Oh, I love these individual tuna pot pies! I found these on the back of a Chicken of the Sea Tuna pouch, and I am glad I did. Recipe is very easily halved into 2 pot pies. Also, with my changes (The ones in parentheses) these come out to 200 calories per pot pie. Also, if you want a crust or lattice top piece, simply crisscross crescent roll dough on top of pies before baking.

Provided by Shelby

Categories     Savory Pies

Time 23m

Yield 4 individual pot pies, 4 serving(s)

Number Of Ingredients 8

1 cup water
1 chicken bouillon cube
1 cup frozen vegetables, NOT defrosted (personally, I use about 2 cups, and whatever I have in the freezer with success)
1 cup milk (I use skim)
2 tablespoons cornstarch
1/2-1 cup shredded cheddar cheese (I use 0.5 cup 2% sharp, and it's good and cheesy)
1 (7 ounce) envelope solid white tuna packed in water or 1 (12 ounce) can chunk light tuna, drained and flaked
1 (8 ounce) can crescent roll dough (optional)

Steps:

  • Preheat oven to 375°F.
  • In medium saucepan, combine water, vegetables, and bouillon cube.
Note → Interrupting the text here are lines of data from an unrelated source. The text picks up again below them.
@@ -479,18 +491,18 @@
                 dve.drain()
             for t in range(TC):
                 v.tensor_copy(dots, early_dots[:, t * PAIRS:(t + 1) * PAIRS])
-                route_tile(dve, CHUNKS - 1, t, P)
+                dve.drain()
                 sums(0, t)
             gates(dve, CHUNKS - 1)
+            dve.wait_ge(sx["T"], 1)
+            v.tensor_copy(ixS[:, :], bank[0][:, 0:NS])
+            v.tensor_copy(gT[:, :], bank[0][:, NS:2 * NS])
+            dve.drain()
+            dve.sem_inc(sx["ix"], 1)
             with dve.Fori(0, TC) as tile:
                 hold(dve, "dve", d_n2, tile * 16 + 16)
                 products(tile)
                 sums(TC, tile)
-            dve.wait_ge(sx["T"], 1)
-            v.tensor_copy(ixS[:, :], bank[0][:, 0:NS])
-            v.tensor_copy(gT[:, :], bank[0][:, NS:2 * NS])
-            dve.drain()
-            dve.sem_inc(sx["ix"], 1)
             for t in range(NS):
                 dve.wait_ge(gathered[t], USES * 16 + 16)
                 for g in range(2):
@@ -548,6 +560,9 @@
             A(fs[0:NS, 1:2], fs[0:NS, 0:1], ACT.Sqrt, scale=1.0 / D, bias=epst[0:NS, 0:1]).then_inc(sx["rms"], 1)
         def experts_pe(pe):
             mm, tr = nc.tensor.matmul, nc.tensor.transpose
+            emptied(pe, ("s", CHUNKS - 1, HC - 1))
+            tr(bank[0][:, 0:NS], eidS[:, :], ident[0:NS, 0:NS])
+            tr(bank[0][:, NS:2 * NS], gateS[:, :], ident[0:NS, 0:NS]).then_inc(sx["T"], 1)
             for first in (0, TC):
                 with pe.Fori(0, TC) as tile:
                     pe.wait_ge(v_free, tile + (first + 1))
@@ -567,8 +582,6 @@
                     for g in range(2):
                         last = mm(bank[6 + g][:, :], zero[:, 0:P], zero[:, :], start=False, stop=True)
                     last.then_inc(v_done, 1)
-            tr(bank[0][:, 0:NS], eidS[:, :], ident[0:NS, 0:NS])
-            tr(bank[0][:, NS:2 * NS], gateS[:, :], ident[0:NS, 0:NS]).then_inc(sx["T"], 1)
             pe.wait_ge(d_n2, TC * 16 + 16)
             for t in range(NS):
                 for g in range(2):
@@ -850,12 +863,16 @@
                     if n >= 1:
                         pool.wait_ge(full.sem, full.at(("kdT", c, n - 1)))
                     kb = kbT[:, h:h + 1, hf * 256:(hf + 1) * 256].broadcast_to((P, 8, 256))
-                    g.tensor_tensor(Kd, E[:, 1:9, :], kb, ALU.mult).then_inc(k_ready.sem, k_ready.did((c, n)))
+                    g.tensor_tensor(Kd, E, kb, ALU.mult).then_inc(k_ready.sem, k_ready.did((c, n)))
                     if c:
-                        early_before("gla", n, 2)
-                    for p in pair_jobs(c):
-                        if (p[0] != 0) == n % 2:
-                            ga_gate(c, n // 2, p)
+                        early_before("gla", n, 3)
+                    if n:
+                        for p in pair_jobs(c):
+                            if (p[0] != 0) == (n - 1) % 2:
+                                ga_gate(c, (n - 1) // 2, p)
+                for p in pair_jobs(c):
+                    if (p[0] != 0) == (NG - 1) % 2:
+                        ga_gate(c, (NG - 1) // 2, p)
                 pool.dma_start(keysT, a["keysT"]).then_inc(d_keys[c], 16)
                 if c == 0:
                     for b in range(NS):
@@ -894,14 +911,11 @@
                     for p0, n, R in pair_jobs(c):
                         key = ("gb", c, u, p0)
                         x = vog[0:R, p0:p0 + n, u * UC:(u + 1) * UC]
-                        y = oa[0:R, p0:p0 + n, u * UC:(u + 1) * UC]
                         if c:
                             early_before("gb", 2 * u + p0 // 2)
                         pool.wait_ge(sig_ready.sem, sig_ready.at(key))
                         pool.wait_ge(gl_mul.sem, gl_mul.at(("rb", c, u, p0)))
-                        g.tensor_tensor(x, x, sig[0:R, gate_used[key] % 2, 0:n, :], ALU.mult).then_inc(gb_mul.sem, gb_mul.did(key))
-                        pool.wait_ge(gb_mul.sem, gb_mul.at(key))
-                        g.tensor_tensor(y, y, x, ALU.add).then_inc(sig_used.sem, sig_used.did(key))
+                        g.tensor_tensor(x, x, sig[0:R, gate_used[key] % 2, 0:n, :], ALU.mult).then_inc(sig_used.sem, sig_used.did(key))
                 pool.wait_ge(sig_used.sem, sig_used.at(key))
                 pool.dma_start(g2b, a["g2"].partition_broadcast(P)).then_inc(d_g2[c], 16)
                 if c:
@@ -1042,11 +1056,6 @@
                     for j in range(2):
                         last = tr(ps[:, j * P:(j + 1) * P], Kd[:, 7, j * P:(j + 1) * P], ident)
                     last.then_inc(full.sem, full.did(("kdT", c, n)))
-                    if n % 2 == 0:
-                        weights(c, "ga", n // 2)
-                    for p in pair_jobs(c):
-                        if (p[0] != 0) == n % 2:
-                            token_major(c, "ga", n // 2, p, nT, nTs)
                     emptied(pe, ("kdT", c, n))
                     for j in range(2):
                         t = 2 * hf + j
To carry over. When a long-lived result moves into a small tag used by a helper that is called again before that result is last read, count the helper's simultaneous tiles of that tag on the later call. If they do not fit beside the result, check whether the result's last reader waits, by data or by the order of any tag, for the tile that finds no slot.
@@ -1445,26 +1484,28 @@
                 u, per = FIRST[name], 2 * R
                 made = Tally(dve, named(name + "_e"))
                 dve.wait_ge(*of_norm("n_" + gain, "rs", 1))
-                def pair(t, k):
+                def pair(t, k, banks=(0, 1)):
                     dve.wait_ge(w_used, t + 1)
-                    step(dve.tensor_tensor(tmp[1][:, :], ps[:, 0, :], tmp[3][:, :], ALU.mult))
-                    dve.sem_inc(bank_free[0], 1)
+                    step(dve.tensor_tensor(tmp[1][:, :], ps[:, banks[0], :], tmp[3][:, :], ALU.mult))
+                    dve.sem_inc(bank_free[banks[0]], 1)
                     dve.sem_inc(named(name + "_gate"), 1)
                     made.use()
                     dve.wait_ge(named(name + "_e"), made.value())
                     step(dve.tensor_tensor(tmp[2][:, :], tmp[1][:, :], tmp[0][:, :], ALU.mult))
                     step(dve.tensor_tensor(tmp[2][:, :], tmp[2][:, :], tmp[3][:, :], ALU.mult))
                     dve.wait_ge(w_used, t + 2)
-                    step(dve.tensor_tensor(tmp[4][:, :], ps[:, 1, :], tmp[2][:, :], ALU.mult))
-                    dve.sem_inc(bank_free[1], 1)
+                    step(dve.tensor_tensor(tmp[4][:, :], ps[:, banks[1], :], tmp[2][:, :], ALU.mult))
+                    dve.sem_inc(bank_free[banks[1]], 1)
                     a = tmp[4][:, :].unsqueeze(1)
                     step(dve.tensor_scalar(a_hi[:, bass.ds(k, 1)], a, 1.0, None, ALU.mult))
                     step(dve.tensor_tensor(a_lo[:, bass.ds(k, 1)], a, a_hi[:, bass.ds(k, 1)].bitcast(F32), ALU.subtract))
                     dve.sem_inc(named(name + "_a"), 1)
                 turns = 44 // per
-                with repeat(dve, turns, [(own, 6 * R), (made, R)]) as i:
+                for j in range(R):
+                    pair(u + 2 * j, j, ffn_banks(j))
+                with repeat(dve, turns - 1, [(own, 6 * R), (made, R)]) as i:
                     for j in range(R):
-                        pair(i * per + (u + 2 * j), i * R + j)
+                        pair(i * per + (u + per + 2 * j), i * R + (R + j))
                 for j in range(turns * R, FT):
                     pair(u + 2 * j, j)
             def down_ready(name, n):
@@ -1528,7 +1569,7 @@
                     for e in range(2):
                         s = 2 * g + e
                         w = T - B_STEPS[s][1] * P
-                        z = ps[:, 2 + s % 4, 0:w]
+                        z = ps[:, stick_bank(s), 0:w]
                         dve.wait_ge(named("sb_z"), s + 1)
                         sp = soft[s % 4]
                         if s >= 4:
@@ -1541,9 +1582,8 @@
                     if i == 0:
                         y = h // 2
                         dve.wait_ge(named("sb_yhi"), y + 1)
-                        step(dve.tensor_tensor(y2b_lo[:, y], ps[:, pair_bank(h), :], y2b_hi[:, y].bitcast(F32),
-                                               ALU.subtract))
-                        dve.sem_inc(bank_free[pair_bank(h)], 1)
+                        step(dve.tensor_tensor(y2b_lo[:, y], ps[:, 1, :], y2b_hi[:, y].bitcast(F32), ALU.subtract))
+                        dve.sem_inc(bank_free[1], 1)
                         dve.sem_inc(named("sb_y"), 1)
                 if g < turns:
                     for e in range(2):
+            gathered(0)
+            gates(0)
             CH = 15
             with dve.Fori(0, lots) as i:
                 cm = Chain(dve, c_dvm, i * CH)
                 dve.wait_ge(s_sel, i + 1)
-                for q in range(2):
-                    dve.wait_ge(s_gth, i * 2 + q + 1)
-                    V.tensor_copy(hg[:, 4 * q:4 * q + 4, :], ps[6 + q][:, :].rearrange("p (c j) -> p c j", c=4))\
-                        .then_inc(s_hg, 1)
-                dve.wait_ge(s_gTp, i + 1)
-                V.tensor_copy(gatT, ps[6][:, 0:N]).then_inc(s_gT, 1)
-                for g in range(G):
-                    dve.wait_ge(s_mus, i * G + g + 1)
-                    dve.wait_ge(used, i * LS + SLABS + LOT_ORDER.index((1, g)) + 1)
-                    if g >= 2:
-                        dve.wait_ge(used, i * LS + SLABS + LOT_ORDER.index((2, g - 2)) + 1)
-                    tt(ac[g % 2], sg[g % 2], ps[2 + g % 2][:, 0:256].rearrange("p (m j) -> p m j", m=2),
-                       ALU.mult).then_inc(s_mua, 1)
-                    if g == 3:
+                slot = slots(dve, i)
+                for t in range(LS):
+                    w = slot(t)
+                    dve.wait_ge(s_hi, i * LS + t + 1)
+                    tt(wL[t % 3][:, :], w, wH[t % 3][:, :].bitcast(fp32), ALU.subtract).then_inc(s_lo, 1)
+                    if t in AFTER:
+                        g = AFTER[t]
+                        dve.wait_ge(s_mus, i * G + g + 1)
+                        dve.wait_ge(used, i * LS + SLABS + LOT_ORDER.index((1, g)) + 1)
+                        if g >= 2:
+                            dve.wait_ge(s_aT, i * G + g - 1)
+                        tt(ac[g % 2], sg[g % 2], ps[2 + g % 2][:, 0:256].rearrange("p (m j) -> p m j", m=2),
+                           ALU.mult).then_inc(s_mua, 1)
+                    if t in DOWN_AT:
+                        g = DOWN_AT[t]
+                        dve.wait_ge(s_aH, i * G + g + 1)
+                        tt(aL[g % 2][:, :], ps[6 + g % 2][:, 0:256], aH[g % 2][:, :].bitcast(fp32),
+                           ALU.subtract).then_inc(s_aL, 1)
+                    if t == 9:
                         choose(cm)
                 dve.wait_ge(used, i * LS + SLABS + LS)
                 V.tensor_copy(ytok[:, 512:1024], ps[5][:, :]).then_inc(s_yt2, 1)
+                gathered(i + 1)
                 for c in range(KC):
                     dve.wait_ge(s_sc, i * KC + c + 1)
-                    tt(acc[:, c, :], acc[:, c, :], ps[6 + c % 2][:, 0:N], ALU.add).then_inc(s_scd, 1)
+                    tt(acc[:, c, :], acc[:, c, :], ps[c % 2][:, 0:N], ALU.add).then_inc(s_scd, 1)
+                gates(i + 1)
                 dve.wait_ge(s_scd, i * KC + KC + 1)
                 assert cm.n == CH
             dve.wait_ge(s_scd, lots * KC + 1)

Bring to a boil over medium heat; cook for 2 minutes longer.
  • Dissolve cornstarch in milk, stir into vegetable saucepan and cook until thickened (maybe a little less than 2 minutes.) Stir in tuna and cheese.
  • Spoon mixture into 4 (3/4 cup to 1.5 cup) individual pie pans or casserole dishes.
  • Optional step: Separate crescent roll dough into 4 rectangles, cut each rectangle into six strips. Attach crust by crisscrossing six dough strips over each pot pie and pressing down firmly; trim excess dough.
  • Bakes pies at 375°F for 15 to 20 minutes.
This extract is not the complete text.